Platzl - start of the Linzergasse © Tourismus Salzburg GmbH

Linzergasse Salzburg

Shopping and going out

Stroll through the Linzergasse during a shopping tour

Many of the quaint, old houses of the Linzergasse can trace their chronicles back to the 14th and 15th centuries and still bear witness to the efficient and industrious burghers of yesteryear. The devastating city fire of 1818, causing extensive damage to the right bank of the Salzach River, did not spare the Linzergasse but the wounds have meanwhile healed and the charming burgher houses - lovingly renovated - once again border this beautiful old district in Mozart's city.

The Linzergasse with its handicrafts and old shops, its countless restaurants and hostels and its unmatched local flair has always been the counterpart of its "Salzburger" sister, the elegant, international Getreidegasse on the other side of the river. For many centuries, those who needed a turner, a draper or butcher, a gunsmith or chain maker, a clockmaker, cooper or art metal worker, an apothecary and barber-surgeon, a gingerbread-maker and wax-chandler or even a bell-founder were at the right address in the Linzergasse. Coming from the "Platzl" at the Staatsbrücke, one's glance falls upon house number 3, where the natural scientist Theophratus Bombastus von Hohenheim, also called paracelsus, lived from 1540 to 1541.

The Engel Apothecary's Shop is located in house number 7, whose most prominant apprentice was certainly the poet Georg Trakl born in Salzburg in 1887. Right next-door in Linzergasse house number 9, the Hotel Gablerbräu, a plaque commemorates the great singer, Richard Mayr, the unforgetable "Ox of Lerchenau" in Richard Strauss' opera "Der Rosenkavalier".

Upon crossing to the other side of the Linzergasse, an impressive gate and stairway entices one to an introspective ascent of the Kapuzinerberg over an old crossroad; the slightly exerting climb up to the Capuchin Monastery is rewarded by a wonderful view of the beautiful Old City at the foot of Hohensalzburg Fortress on the opposite side of the river. The well-preserved city walls dating back to the Thirty Years' War bear witness to the principality's excellent fortification during those militant times.

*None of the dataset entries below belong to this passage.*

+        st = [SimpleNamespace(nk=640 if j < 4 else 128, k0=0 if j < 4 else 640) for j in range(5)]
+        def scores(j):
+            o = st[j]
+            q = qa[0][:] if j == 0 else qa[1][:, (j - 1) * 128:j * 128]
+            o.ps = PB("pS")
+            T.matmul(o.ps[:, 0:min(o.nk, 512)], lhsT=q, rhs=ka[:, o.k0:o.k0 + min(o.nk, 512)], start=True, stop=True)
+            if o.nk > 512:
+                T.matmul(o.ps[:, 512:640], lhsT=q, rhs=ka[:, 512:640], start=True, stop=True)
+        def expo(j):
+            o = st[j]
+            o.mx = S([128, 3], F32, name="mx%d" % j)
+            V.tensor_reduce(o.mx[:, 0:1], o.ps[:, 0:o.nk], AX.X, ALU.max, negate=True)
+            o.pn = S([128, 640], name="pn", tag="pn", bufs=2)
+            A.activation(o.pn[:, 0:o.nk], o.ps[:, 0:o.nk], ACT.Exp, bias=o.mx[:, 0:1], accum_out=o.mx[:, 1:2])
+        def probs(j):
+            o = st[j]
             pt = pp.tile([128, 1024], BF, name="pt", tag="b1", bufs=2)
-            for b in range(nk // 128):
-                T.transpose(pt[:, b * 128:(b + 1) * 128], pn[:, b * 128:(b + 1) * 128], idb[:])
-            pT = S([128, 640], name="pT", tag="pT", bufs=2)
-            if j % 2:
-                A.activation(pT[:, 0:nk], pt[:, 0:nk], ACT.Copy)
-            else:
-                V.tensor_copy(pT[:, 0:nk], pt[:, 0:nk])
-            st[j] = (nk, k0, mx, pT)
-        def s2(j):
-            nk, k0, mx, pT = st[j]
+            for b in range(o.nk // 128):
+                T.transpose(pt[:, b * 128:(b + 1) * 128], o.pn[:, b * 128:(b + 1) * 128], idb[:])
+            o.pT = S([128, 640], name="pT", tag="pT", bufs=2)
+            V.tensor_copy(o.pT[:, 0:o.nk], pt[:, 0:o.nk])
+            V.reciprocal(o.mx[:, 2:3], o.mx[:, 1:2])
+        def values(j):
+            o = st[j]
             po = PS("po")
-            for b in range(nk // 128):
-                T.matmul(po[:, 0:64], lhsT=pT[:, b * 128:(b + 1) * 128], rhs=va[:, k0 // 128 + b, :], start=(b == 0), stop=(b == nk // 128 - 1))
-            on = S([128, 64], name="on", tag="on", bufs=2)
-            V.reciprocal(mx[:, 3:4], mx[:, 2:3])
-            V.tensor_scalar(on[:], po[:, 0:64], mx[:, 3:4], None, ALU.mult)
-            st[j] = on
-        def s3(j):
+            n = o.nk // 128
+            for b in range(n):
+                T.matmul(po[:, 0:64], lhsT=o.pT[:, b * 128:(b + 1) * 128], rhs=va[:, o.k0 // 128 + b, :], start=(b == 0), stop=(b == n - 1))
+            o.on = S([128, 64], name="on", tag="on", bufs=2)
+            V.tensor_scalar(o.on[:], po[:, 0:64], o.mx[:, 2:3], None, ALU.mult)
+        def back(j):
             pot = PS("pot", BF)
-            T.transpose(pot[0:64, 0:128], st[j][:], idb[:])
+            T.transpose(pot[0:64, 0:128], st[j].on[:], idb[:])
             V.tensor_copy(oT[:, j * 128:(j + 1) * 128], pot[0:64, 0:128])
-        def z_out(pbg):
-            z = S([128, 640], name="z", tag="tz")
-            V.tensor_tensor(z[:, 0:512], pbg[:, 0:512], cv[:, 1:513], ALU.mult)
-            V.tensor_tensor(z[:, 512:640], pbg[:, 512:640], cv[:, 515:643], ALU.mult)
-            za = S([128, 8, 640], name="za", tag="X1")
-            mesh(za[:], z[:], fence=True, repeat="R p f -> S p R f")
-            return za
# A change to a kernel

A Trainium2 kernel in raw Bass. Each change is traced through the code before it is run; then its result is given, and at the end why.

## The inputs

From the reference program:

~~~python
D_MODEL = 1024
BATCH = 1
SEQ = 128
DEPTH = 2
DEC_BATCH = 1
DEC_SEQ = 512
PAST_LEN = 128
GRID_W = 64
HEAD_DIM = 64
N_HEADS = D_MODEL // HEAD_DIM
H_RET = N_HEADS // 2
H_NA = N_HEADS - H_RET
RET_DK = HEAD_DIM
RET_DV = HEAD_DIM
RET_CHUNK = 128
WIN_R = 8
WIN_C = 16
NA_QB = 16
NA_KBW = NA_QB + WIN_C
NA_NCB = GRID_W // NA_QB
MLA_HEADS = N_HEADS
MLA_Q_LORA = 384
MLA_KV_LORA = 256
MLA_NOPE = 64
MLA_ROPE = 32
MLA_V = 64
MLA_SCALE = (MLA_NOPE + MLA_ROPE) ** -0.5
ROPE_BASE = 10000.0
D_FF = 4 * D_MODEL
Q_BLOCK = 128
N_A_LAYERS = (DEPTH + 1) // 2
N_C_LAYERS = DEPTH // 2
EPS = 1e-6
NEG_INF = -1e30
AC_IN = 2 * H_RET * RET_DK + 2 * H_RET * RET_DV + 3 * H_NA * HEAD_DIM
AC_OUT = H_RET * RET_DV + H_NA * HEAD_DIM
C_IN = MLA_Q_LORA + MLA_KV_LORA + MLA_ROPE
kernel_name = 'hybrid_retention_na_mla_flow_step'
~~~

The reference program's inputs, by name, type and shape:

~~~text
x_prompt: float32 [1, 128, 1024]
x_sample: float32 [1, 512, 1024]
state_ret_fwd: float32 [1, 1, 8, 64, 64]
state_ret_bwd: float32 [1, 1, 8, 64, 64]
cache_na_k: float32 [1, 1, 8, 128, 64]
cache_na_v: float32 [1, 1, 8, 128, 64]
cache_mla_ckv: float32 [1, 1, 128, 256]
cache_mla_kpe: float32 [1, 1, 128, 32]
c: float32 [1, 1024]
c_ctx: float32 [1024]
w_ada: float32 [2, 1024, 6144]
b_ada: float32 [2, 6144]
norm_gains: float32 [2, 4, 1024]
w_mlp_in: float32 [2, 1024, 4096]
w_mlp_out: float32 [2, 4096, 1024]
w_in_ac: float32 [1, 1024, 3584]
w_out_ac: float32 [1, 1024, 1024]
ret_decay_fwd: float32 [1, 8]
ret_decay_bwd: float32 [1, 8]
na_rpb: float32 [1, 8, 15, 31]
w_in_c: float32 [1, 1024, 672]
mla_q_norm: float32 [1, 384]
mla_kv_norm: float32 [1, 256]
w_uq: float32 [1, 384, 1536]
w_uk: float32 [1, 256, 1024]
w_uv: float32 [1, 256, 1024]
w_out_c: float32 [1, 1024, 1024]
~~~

Just a few steps down the Linzergasse is Kirche St. Sebastian and the impressive Sebastian's Cemetery, built around 1600 by Prince Archbishop Wolf Dietrich von Raitenau in the style of an Italian campo santo, not having surrendered any of its centuries-old dignity and silent beauty in spite of the turmoil of past and present times. The cemetery contains the tomb of the physician Paracelsus.

The magnificent mausoleum for Archbishop Wolf Dietrich von Raitenau, probably the most prominent of Salzburg's Baroque princes, in the center of the cemetery is a past and present tourist attraction. The music lover will find the final resting-places of Mozart's father Leopold and Wolfgang's wife Constanze as well as her second husband, Georg Nikolas von Nissen and her aunt Genovefa von Weber, mother of the composer Carl Maria von Weber, enroute to the mausoleum.

Prominent Salzburg burghers and merchants' families were buried under the magnificent arcades of the cemetery and a walk across the silent churchyard is like browsing through the book of Salzburg's history over the centuries. The Church of St. Sebastian, renovated with a great feeling for the arts, contains a magnificent wrought iron gate made by Philipp Hinterseer and a high altar bearing a statue of the Madonna by Hans Waldburger dating back to 1611.